Things a Real Estate agent or FSBO should know.

Well the answer is yes, no and maybe. Oh yeah how can that be? Is there more benefit to having a conventional or FHA mortgage? Just so you know that I’m not blowing smoke. I used to be an Enrolled Agent that meant at one time I could practice law in tax court. I no longer practice tax law or preparation. But I still retain a bit of working knowledge. So now in the first year of an FHA mortgage or any mortgage for that matter there are extra deductions that make for greater tax benefits. After the first year tax benefits from an FHA mortgage are much easier to calculate. And since you will probably keep your mortgage for more than one year let us project tax savings for the second and subsequent years. The second thru fifth year of a mortgage will have similar tax benefits.

OK now that I got the lawyer crud out of the way some assumptions.  Yes, yes I know what assumptions do.  A single person and married couple are buying a home.  The loan amount is $300,000 with annual property taxes of $2800. Terms are 30 years fixed at 5.5%, so the monthly payment (P & I only) is $1703.37. OK we have Jane Single (clever, how he slips a single gal in) and Jim Couple and Mary Couple married kids.  Both make the same money (proving that women actually do make more than guys) $70,000 and this is taxable income.

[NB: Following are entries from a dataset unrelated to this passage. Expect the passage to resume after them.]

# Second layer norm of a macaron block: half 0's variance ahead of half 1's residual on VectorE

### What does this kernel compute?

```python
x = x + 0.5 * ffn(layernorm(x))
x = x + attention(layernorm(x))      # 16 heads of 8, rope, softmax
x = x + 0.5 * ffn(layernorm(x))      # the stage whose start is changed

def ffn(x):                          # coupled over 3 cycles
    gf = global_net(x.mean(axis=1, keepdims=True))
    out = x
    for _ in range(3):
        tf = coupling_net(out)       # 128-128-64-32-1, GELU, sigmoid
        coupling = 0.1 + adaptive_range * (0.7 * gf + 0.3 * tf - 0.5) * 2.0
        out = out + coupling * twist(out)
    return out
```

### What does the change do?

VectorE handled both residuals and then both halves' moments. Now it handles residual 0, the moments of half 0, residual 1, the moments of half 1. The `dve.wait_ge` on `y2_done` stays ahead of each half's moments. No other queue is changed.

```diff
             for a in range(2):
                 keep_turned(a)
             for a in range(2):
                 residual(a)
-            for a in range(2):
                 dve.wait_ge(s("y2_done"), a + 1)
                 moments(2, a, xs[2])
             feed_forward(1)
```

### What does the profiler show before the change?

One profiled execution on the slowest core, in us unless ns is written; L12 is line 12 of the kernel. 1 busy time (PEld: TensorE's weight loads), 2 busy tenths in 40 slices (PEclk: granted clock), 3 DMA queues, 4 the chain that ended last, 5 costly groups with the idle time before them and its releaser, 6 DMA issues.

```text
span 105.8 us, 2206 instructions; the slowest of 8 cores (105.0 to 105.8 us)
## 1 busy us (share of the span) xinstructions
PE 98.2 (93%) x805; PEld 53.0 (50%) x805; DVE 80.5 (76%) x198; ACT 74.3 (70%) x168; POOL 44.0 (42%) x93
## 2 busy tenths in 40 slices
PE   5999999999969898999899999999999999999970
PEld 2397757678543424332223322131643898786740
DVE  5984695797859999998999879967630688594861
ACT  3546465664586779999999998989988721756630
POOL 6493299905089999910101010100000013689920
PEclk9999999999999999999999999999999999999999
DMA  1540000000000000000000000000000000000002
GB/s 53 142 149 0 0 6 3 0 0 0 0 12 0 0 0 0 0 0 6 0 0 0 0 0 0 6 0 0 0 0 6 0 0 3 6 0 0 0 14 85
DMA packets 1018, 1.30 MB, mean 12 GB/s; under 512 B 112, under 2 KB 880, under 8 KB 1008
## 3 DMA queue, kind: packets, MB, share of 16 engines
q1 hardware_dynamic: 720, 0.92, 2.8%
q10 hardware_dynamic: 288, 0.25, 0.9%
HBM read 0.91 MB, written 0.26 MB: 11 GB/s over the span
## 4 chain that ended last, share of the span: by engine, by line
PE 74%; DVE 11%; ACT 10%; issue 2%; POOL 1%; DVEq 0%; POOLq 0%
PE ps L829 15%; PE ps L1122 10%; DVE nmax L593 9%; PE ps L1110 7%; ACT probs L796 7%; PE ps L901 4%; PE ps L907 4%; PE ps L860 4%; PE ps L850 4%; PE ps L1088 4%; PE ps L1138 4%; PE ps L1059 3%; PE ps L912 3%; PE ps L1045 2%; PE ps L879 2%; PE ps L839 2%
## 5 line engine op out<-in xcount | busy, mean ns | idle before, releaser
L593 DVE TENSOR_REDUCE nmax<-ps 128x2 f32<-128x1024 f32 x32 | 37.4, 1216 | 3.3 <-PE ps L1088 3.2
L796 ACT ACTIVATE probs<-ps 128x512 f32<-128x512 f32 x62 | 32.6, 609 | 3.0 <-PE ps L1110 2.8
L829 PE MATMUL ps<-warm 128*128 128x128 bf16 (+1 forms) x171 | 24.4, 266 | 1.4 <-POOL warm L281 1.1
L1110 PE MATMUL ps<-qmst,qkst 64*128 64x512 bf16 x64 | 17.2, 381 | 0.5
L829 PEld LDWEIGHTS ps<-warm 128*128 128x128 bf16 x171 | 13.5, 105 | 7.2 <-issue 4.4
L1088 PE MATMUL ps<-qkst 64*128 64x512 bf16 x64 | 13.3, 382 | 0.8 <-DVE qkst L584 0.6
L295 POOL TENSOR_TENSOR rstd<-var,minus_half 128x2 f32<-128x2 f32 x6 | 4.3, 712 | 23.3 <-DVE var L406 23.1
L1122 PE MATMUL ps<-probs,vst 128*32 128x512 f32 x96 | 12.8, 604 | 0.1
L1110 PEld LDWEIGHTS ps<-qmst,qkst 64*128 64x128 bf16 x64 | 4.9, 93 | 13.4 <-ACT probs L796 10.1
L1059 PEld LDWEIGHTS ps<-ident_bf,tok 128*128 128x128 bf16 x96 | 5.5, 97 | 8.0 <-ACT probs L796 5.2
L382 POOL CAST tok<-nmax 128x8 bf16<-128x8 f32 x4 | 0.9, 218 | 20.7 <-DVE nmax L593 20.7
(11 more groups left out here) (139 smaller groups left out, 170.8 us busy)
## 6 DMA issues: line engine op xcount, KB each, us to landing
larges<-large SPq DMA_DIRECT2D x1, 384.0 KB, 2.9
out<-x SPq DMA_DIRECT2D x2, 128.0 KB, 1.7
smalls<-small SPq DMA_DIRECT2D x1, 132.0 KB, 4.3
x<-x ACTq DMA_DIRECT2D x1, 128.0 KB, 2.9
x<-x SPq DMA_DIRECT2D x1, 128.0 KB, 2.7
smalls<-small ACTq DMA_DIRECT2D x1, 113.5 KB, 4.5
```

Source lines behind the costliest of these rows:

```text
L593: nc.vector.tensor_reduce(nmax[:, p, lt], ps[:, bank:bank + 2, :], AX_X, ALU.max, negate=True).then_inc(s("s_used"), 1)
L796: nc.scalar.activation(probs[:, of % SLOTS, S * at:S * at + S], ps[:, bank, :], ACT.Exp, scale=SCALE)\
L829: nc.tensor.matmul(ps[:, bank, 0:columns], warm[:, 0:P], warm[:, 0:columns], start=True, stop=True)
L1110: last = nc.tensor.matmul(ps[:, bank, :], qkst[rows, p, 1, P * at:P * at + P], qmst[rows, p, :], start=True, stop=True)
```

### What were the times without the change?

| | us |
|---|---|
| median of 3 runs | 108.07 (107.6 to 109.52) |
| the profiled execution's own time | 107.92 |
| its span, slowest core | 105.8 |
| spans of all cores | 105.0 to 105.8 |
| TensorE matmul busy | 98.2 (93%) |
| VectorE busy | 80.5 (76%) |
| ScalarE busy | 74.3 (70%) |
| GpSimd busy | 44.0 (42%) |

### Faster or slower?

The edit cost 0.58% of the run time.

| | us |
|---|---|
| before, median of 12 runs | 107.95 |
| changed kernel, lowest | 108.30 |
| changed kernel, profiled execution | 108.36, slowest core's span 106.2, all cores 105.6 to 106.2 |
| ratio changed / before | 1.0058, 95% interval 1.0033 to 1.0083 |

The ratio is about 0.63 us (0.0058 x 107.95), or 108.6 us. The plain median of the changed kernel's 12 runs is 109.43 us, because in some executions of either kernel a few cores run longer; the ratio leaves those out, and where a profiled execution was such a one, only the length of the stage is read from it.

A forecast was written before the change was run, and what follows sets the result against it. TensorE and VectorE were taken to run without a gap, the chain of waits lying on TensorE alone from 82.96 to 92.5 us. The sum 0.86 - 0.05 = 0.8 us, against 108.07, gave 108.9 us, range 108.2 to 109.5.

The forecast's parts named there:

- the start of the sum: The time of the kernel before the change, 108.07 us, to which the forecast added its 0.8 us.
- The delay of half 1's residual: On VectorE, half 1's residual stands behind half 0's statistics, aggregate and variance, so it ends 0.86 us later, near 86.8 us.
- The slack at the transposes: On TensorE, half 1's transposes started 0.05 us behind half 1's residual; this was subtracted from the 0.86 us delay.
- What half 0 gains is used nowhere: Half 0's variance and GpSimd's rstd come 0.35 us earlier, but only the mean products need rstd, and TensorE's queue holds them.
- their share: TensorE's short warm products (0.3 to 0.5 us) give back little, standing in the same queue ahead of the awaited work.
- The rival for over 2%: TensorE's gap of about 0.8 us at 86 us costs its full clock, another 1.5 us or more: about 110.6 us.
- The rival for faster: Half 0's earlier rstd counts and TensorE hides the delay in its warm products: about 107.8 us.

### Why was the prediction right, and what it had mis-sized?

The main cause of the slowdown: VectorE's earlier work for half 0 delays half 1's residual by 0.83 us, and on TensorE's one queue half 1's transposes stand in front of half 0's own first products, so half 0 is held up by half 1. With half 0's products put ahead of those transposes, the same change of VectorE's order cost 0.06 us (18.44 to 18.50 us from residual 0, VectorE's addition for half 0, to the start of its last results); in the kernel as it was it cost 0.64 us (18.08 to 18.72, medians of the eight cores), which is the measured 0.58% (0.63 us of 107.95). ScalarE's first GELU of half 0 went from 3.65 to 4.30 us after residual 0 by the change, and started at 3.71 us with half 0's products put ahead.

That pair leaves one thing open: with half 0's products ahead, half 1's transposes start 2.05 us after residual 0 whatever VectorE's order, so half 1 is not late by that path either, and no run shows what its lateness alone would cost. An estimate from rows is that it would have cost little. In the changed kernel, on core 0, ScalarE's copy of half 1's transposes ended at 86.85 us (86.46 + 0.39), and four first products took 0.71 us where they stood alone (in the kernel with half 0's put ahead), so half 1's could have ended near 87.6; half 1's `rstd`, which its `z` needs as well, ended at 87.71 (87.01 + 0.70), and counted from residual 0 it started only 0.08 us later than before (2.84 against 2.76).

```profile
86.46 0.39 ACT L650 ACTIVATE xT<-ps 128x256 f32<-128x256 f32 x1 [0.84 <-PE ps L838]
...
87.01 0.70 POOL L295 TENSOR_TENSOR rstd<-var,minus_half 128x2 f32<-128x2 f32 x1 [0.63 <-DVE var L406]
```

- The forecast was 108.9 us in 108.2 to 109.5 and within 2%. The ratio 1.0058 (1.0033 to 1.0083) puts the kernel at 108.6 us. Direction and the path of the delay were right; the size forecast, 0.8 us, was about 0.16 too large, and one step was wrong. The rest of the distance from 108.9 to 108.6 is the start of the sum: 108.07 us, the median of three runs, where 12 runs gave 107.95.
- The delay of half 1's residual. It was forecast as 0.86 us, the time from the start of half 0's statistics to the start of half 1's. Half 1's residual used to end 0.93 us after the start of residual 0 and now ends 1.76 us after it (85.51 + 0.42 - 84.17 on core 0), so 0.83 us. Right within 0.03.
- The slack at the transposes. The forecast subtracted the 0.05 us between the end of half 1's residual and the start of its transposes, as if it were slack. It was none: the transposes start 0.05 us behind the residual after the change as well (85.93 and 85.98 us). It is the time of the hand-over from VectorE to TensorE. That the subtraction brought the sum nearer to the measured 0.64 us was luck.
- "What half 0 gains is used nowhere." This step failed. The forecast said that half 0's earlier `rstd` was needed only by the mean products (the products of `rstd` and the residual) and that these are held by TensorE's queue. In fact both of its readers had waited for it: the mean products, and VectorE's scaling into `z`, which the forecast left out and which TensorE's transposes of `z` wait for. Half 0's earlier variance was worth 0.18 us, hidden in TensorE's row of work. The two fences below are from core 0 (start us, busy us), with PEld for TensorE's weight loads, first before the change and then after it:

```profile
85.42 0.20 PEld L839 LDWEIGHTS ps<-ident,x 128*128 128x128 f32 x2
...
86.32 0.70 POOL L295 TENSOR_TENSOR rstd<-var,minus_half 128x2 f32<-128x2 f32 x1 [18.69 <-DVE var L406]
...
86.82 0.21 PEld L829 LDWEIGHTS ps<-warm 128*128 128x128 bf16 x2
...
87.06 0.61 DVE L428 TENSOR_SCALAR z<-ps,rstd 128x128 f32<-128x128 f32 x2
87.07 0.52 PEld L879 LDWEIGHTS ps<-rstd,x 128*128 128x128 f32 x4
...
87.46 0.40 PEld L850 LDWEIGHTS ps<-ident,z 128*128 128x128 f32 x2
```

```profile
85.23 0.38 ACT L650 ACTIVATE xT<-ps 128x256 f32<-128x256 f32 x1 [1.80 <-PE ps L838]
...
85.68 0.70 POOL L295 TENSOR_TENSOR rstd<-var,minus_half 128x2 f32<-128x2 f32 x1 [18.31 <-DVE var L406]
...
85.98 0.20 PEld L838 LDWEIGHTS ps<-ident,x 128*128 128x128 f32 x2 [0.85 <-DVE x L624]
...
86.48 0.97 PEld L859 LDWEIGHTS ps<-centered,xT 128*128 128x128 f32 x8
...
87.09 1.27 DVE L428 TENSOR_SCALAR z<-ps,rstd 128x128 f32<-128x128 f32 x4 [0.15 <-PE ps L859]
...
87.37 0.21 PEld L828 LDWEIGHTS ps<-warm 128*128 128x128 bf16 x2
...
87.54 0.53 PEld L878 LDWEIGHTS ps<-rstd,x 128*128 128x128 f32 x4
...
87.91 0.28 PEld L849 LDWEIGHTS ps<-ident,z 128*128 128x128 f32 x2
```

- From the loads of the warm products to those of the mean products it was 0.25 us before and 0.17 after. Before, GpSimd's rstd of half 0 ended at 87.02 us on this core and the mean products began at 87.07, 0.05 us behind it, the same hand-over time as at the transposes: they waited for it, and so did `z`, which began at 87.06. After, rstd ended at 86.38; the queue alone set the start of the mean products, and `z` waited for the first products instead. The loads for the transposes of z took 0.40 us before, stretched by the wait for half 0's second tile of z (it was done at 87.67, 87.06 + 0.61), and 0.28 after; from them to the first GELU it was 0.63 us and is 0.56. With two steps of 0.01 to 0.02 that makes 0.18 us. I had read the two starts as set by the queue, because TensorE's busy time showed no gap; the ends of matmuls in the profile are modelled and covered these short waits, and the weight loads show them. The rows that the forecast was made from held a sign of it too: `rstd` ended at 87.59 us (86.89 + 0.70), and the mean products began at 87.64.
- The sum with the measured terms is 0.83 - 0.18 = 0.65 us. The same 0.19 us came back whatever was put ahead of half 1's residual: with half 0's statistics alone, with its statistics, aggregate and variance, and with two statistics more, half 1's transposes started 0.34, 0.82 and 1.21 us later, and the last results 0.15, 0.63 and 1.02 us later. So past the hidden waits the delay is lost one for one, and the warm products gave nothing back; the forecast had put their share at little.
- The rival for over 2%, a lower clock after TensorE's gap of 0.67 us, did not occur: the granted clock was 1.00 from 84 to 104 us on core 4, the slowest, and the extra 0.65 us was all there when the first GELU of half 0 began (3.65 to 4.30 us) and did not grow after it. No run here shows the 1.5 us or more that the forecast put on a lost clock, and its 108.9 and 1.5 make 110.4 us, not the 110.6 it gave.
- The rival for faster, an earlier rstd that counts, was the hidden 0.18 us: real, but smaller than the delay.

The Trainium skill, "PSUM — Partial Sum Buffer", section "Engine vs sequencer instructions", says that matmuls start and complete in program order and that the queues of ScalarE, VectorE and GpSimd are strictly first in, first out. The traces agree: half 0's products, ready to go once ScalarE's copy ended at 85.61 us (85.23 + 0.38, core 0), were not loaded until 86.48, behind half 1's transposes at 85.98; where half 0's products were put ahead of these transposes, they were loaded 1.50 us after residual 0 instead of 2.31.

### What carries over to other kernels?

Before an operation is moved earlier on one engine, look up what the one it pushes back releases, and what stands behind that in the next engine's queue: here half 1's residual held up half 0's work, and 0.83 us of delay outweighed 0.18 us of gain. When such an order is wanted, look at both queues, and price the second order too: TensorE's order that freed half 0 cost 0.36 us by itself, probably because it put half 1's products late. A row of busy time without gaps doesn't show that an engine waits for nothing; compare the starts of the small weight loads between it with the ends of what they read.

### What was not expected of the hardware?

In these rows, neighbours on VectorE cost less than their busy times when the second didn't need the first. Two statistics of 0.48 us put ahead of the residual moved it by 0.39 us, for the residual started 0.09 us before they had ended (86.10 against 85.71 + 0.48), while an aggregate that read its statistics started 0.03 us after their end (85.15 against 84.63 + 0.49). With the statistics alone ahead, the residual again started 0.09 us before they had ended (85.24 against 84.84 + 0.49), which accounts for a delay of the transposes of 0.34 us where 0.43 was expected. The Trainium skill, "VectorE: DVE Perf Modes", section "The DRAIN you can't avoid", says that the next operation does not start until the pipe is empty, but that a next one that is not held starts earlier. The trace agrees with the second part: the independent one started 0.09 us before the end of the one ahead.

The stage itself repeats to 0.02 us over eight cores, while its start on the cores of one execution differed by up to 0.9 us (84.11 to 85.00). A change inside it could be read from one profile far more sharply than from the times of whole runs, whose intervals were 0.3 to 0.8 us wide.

From paragraph one above the part that is yes. If you happen to be single your tax benefits are pretty good. Without boring you to tears with numbers and such here it is.  As a single person with taxable income of $70,000 you pay $11,513 in federal income taxes. When you deduct the $2800 in property taxes and the $16,399.19 in interest paid you lower your taxes to $8318 from $11,513. This is a saving of $3195 or $266 per month. So yes you do have a tax benefit.

Now the maybe or no part for M/M Couple. They have the same taxable income in fact the same everything. Before they get their mortgage their taxes are $6896 and after they are $5726. There is a tax savings of $1170 per year or all of $97.50 per month.  So the benefit is there but you can definitely answer maybe or even no.

So Mr. FSBO or Ms. Real Estate Agent what do you tell your client. What do you say when the ask, “Is there a tax benefit when I buy a home with an FHA mortgage?’ Now you can definitely say, “Yes or No or Maybe.”